Sebaliknya bagi orang Kristen, kebangkitan merupakan hal yang paling sentral dalam iman Kristen. Jika seseorang menghilangkan bagian tentang kelahiran Yesus, maka hanya ada dua pasal di Matius dan dua pasal di Lukas yang hilang. Tetapi jika seseorang menghilangkan bagian tentang kebangkitan, maka seluruh Perjanjian Baru akan hilang.
Rasul Paulus pun mengatakan di 1 Korintus 15:14 : ”Tetapi andaikata Kristus tidak dibangkitkan, maka sia-sialah pemberitaan kami dan sia-sialah juga kepercayaan kamu.” Istilah bahasa Yunani untuk ’sia-sia’ adalah kenos, yang berarti ’tanpa kuasa’. Karena kebangkitan itu berkuasa mengubah hidup manusia dan sungguh-sungguh dialami, maka banyak orang bersedia untuk mati dan menjadi martir. Jika kebangkitan adalah cerita fiksi belaka, tidak ada orang yang mau mati untuk sebuah dongeng omong kosong. Apalagi dongeng yang terjadi ribuan tahun lalu di sebuah daerah dan budaya asing.
Dari antara 12 murid terdekat Yesus Kristus, 10 orang mati sebagai martir. Simon Petrus disalib terbalik di Roma. Andreas disalib di Yunani. Yakobus anak Zebedeus dipenggal di Yerusalem. Yohanes mati karena usia tua tapi di sepanjang hidupnya ia dianiaya dan kemudian diasingkan. Filipus disalib di Turki. Bartolomeus yang dikenal sebagai Natanael dikuliti hidup-hidup lalu dipenggal di Armenia. Matius yang dikenal sebagai Lewi ditusuk hingga mati di Etiopia. Thomas ditombak di India. Yakobus anak Alpheus dirajam hingga mati di Yerusalem, dan Simon orang Zelot disalib di Persia.
Hal serupa terjadi kepada beberapa orang yang bukan murid langsung Kristus. Contoh yang paling terkenal adalah Rasul Paulus yang dipenggal kepalanya oleh Kaisar Nero. Hal semacam ini terus berlangsung dalam sejarah kekristenan, Salah satu kasus yang terkenal terjadi di Lyons, Prancis, pada tahun 177 M.

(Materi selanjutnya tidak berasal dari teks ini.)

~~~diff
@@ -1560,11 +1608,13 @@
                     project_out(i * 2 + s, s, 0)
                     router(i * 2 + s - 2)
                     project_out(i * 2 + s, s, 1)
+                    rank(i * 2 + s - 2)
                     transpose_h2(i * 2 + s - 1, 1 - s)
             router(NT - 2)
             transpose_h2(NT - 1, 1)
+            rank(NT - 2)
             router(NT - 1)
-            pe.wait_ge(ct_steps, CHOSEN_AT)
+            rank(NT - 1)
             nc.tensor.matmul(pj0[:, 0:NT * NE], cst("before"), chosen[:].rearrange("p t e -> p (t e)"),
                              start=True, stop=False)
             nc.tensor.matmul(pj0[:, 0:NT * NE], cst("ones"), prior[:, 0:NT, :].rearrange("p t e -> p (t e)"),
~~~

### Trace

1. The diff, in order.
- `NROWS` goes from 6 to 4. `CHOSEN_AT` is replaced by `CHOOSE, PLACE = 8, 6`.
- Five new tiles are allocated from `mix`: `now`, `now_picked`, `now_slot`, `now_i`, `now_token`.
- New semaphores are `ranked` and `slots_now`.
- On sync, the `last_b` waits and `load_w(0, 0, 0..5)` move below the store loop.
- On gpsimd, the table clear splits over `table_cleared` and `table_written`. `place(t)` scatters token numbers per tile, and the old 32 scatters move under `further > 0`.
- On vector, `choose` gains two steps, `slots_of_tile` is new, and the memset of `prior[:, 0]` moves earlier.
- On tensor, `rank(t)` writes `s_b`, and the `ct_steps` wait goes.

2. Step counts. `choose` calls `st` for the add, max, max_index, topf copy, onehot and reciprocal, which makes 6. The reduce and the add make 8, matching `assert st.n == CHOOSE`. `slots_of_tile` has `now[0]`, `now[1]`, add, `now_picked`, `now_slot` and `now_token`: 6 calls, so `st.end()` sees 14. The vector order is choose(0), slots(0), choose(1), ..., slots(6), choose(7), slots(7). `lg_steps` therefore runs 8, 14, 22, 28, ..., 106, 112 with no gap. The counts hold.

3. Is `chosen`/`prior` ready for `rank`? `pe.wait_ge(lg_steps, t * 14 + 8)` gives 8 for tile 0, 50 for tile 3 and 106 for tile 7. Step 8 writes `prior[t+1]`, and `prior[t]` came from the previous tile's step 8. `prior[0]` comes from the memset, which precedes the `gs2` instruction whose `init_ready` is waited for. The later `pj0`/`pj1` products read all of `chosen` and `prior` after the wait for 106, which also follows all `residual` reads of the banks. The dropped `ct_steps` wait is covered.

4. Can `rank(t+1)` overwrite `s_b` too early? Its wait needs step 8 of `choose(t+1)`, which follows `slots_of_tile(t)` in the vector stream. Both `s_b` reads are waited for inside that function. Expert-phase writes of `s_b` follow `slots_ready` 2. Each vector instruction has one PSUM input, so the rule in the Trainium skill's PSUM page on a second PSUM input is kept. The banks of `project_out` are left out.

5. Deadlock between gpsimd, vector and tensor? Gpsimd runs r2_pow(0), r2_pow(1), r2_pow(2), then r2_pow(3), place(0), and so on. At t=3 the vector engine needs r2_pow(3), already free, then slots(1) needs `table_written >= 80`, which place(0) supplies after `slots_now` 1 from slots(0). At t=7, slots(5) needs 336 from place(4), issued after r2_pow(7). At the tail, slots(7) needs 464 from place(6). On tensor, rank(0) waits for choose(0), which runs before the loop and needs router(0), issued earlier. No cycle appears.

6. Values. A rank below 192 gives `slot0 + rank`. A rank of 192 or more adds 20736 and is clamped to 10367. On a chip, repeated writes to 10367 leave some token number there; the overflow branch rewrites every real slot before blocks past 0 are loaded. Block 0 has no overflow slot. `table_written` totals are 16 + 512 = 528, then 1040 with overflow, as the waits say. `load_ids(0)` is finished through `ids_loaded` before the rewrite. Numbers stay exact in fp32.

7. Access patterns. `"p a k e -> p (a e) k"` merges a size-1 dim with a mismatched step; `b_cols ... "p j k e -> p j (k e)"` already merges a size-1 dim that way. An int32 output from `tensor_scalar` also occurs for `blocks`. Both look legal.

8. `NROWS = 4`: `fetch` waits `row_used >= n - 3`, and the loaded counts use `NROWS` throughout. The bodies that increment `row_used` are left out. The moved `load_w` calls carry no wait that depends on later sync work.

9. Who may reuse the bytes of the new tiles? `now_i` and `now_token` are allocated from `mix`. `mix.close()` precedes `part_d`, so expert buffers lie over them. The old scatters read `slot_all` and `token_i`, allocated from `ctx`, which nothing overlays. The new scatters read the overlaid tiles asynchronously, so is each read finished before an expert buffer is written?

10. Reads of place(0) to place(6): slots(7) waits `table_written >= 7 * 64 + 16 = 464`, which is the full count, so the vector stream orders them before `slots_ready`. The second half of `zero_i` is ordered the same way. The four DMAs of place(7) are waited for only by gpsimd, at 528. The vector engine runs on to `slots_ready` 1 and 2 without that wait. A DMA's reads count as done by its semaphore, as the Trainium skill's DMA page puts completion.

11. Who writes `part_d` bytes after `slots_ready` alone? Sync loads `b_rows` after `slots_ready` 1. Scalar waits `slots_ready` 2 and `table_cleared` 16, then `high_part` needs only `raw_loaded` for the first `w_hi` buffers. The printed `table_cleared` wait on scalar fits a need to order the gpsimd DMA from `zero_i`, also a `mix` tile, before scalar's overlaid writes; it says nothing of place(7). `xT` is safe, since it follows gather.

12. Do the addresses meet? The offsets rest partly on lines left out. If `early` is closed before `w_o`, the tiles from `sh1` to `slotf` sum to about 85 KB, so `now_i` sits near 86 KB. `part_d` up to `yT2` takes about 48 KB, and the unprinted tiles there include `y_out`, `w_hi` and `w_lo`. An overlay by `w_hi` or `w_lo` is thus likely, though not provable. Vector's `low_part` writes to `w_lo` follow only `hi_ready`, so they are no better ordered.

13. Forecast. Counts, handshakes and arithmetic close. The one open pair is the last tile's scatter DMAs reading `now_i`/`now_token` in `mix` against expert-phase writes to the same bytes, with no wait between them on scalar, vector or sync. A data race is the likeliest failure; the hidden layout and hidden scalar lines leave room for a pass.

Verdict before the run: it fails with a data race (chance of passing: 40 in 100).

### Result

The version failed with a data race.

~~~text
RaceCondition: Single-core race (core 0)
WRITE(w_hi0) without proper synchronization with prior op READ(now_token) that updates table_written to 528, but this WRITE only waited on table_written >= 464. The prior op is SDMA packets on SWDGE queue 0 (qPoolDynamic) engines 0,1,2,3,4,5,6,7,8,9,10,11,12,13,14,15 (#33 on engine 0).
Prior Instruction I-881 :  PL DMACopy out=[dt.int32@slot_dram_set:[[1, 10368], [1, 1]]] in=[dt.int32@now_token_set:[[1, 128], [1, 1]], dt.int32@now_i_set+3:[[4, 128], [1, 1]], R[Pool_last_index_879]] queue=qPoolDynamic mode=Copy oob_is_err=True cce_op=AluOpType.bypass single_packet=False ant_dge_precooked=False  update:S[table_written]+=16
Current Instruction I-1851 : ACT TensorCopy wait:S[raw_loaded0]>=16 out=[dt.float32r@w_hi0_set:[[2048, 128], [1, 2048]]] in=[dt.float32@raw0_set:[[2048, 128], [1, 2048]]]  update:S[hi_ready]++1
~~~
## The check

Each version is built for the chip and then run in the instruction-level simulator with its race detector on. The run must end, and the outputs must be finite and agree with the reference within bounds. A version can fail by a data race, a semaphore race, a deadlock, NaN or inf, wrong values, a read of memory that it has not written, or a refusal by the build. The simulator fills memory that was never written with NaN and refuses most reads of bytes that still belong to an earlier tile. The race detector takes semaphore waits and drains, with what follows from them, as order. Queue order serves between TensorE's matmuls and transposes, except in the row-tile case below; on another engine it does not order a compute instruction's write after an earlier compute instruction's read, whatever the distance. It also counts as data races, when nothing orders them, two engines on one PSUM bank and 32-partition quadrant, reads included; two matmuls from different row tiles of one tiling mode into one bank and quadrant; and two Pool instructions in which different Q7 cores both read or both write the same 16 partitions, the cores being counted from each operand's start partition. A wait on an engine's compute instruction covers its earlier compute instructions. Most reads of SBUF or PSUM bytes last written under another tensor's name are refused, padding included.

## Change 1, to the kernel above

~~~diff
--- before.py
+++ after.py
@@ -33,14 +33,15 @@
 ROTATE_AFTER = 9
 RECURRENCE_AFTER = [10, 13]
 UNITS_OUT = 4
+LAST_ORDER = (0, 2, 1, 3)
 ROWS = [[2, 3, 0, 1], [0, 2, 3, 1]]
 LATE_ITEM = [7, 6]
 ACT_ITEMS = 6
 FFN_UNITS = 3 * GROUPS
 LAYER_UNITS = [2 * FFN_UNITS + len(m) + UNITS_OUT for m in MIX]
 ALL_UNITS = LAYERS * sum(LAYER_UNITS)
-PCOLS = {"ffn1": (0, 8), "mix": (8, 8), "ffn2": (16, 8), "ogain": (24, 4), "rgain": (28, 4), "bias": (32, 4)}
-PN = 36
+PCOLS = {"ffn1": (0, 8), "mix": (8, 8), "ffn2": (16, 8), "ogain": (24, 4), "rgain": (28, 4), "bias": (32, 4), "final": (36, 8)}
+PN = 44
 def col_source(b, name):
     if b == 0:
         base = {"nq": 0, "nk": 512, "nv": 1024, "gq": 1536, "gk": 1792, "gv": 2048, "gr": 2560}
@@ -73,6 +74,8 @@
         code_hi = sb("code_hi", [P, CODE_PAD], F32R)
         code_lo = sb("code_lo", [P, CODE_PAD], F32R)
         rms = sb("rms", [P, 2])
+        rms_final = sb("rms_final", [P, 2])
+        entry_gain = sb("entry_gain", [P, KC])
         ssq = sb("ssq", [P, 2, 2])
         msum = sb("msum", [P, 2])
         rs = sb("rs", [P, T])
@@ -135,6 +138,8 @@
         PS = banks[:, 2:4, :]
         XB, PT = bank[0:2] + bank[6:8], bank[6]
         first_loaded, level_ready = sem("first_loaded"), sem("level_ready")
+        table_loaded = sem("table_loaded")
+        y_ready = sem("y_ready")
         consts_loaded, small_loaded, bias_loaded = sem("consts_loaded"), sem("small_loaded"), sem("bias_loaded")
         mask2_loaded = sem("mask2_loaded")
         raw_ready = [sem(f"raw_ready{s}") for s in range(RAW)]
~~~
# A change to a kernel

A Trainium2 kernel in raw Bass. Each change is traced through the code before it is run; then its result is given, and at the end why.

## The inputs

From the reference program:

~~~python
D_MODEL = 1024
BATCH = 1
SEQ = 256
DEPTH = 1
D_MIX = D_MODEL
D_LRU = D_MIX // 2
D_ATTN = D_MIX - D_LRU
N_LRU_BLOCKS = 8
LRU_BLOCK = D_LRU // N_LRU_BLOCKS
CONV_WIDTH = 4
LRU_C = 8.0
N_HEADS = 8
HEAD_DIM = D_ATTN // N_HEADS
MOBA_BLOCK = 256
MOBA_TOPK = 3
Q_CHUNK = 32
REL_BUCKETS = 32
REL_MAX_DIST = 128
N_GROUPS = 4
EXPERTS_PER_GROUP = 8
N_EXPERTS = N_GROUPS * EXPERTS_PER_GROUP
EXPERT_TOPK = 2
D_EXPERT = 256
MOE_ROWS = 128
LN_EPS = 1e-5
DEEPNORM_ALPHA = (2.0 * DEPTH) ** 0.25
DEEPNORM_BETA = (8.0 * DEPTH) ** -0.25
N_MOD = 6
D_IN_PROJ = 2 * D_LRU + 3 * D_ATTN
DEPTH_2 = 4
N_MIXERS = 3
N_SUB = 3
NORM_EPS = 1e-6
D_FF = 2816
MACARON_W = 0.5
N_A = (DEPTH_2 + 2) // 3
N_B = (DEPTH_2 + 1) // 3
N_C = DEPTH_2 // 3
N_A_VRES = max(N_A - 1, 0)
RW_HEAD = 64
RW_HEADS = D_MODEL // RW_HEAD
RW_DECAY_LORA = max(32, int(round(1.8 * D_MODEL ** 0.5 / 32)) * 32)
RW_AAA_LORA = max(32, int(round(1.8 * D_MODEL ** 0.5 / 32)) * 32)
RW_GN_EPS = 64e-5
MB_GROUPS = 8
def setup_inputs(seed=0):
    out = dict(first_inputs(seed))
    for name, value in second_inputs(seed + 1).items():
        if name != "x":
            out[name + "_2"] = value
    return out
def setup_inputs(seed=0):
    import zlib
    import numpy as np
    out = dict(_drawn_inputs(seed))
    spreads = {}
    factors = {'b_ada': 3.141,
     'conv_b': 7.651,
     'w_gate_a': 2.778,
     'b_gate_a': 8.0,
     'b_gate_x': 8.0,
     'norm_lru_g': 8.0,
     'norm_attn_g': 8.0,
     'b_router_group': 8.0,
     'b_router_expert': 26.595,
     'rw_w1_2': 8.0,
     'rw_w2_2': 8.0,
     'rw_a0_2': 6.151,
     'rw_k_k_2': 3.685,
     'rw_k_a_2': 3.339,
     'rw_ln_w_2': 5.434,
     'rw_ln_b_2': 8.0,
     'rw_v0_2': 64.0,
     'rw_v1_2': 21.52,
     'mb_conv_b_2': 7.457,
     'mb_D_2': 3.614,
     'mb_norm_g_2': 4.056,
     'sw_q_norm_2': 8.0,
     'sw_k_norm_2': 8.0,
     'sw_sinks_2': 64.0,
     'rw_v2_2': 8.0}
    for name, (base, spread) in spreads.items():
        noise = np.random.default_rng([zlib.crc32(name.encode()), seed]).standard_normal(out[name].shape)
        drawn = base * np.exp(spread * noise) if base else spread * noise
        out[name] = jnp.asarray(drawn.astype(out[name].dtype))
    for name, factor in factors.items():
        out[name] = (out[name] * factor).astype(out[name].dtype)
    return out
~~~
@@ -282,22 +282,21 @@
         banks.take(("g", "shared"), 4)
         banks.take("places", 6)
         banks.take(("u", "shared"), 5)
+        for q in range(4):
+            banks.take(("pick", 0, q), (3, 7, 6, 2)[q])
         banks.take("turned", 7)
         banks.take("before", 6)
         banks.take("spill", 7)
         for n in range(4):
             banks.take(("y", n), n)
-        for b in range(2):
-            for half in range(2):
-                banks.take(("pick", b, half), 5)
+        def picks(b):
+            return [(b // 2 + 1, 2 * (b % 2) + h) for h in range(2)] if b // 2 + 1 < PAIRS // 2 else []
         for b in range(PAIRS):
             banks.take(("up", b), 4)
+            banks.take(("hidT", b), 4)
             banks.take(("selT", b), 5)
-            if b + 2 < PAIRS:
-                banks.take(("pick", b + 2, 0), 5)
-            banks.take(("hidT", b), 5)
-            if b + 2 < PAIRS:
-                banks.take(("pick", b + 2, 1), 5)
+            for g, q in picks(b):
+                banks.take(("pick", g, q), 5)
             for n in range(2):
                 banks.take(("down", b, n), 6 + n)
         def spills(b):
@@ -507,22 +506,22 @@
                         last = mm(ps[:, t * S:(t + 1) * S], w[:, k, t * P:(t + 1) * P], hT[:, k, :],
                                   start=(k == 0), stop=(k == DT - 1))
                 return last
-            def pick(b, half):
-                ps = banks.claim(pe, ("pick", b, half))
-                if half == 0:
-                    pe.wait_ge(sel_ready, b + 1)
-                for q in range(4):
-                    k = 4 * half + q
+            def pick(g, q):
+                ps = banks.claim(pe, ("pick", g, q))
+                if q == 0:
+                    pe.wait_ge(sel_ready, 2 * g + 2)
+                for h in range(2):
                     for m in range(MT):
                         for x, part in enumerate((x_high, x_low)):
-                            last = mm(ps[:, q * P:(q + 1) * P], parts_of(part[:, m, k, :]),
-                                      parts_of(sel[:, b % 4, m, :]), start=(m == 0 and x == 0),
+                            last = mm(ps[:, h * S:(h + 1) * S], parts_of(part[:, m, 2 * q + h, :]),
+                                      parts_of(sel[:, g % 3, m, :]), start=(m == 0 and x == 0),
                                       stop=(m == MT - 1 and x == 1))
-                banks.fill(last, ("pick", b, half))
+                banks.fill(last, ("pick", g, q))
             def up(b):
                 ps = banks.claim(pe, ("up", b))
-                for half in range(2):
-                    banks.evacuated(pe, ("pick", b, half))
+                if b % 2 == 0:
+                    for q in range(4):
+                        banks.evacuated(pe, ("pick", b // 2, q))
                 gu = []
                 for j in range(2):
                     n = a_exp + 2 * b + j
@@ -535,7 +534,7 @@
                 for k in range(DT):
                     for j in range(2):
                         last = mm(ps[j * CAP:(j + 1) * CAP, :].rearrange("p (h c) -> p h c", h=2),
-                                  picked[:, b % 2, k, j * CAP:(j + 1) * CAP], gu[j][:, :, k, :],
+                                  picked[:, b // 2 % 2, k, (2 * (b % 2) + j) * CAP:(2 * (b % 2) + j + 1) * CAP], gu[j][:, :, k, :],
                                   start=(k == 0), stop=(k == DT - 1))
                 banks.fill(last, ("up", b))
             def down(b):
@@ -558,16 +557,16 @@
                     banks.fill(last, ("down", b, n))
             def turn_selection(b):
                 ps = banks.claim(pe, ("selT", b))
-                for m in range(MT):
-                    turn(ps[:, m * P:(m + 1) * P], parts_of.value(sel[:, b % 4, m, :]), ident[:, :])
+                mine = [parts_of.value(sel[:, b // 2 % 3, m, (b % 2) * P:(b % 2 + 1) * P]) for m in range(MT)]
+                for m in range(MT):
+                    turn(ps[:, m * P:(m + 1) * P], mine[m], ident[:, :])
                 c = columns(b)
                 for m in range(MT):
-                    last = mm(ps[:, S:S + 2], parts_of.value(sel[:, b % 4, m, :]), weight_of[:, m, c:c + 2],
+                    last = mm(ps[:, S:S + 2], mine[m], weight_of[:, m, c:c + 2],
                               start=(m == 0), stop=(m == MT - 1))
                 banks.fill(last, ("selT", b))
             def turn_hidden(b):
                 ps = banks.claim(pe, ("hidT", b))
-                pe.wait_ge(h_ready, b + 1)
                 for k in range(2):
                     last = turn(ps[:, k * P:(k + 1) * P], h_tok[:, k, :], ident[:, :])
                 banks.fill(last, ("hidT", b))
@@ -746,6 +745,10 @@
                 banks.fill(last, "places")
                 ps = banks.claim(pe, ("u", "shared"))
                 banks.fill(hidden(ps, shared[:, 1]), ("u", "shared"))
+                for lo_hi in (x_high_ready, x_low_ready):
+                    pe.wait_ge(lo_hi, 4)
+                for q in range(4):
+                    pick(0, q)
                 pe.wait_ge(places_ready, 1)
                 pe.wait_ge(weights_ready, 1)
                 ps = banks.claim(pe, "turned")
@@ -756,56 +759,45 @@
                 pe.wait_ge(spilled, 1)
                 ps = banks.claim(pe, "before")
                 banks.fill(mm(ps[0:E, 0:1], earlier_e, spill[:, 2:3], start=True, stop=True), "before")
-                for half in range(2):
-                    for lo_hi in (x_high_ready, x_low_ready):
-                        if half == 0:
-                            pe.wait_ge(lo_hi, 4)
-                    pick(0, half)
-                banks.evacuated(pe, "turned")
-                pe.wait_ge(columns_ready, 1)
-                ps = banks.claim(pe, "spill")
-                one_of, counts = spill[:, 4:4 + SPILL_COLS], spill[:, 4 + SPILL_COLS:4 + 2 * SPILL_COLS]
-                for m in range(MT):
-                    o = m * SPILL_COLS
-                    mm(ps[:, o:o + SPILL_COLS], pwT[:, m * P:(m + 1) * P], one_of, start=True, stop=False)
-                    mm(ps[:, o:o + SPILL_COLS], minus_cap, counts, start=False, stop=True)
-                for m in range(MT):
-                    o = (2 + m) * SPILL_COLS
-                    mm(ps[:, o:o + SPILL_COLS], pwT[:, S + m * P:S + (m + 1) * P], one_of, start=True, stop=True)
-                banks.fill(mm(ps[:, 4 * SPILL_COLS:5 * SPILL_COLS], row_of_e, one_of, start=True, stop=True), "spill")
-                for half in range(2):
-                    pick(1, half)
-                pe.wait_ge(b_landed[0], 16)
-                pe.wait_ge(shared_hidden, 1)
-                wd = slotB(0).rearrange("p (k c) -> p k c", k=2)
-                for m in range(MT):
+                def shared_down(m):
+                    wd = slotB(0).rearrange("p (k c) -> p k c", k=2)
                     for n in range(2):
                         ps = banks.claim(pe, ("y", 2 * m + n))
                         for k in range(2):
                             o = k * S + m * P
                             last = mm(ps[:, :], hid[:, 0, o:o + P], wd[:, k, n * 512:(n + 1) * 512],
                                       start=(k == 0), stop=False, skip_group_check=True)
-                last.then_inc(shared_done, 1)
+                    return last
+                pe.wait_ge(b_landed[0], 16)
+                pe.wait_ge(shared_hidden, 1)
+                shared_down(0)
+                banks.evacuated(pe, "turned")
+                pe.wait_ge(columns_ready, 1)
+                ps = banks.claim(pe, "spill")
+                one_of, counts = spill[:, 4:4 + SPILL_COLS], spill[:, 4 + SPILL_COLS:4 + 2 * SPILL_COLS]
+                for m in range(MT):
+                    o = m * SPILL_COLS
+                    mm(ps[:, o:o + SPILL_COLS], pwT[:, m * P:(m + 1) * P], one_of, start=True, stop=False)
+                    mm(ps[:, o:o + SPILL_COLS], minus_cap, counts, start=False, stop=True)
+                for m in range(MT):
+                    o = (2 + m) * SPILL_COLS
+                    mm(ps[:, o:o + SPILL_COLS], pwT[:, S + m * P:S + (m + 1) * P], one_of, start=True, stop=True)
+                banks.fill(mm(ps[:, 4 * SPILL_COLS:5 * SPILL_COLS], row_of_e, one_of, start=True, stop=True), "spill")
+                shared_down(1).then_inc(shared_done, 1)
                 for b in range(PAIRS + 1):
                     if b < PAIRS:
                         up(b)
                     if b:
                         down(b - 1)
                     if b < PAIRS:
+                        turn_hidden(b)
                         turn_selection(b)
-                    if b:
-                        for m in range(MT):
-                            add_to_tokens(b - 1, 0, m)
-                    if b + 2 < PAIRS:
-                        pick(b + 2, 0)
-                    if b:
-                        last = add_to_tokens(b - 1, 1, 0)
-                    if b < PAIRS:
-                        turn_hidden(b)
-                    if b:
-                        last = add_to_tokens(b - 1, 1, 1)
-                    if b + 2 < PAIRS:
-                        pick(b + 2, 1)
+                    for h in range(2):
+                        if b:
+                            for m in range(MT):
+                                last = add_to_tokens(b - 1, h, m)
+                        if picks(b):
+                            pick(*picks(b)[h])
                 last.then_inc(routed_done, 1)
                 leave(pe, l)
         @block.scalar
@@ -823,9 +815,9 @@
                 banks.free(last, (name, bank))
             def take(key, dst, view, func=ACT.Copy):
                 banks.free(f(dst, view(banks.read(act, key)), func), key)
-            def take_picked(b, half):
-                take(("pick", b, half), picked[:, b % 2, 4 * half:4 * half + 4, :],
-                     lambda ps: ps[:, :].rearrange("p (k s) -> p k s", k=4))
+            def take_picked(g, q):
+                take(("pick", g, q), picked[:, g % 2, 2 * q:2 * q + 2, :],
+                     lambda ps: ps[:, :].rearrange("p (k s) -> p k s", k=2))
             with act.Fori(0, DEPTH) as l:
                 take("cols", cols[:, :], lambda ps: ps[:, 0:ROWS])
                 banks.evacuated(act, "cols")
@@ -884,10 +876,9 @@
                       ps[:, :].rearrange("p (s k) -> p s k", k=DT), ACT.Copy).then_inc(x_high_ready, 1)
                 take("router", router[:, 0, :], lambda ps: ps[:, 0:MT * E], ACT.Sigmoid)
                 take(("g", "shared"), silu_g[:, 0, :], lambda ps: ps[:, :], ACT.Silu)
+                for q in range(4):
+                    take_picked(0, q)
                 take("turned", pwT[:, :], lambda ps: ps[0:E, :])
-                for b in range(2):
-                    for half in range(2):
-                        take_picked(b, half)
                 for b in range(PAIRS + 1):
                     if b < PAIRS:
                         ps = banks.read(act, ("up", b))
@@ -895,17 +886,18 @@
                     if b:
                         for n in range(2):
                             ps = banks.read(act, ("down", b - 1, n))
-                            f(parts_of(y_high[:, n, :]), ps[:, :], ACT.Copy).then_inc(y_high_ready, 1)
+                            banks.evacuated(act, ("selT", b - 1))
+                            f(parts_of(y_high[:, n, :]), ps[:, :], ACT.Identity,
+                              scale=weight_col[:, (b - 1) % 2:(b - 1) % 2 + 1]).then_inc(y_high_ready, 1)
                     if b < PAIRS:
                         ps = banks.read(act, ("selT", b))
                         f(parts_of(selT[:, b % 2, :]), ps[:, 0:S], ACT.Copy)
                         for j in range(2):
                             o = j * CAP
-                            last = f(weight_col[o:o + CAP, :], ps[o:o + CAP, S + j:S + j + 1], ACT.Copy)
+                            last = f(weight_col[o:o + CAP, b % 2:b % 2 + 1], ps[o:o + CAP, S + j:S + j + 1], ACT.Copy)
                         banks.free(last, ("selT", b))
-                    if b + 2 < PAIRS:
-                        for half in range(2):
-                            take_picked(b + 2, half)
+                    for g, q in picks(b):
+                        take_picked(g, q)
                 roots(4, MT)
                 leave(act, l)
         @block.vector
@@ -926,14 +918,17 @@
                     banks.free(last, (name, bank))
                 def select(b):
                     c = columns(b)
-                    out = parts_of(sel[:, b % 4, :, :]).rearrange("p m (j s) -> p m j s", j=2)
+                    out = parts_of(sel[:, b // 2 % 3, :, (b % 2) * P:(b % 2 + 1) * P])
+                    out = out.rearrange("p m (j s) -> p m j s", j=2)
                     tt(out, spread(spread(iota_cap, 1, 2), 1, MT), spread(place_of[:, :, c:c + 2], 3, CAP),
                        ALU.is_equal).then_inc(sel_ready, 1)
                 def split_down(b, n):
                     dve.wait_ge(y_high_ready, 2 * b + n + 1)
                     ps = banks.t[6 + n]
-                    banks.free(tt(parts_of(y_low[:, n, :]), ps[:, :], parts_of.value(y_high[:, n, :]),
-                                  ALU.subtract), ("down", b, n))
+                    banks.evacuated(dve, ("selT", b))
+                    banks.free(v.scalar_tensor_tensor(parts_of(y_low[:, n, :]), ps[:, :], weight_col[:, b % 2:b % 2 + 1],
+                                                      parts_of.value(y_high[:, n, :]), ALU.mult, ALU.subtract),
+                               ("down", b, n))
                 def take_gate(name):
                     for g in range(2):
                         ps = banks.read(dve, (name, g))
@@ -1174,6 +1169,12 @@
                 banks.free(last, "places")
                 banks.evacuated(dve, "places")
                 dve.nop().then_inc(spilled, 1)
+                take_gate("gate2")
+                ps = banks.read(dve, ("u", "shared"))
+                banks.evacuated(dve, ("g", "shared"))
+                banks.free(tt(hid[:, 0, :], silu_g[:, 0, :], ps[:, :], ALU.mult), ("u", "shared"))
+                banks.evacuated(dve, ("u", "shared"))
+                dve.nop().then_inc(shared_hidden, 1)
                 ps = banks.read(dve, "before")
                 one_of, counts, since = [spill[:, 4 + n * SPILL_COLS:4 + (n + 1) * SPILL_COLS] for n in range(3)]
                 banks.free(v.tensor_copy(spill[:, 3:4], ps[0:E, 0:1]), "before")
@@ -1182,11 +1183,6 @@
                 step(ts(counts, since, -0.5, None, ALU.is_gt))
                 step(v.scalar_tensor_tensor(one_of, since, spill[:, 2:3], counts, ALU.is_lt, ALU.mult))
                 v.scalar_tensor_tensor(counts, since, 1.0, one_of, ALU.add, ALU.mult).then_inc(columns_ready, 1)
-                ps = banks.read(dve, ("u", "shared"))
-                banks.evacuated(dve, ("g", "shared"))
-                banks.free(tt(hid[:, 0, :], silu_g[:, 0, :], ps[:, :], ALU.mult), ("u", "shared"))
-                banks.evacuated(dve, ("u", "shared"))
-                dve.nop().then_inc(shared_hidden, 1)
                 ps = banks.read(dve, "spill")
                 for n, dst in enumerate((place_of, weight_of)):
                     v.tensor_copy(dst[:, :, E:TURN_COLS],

Ketika itu penguasa Romawi melihat bahwa keyakinan orang Kristen akan kebangkitan Kristus bersifat provokatif serta mengancam tatanan sosial dan politik. Apalagi karena orang-orang Kristen menolak untuk berpartisipasi dalam praktik-praktik religius orang Romawi, antara lain menyembah kaisar.
Maka orang-orang Kristen dianiaya dengan cara-cara yang brutal, termasuk dicambuk di depan umum, dirajam dengan batu, dipenjara, dibakar hidup-hidup, disalibkan, atau dijebloskan ke tengah lapangan untuk bergulat dengan binatang-binatang buas yang kelaparan. Persekusi yang mereka alami tidak hanya bersifat fisik, tapi juga di berbagai aspek kehidupan. Orang-orang Kristen, misalnya, diisolasi secara sosial dan ekonomi dengan tidak diberikan akses untuk mendapatkan pelayanan umum seperti makanan dan air.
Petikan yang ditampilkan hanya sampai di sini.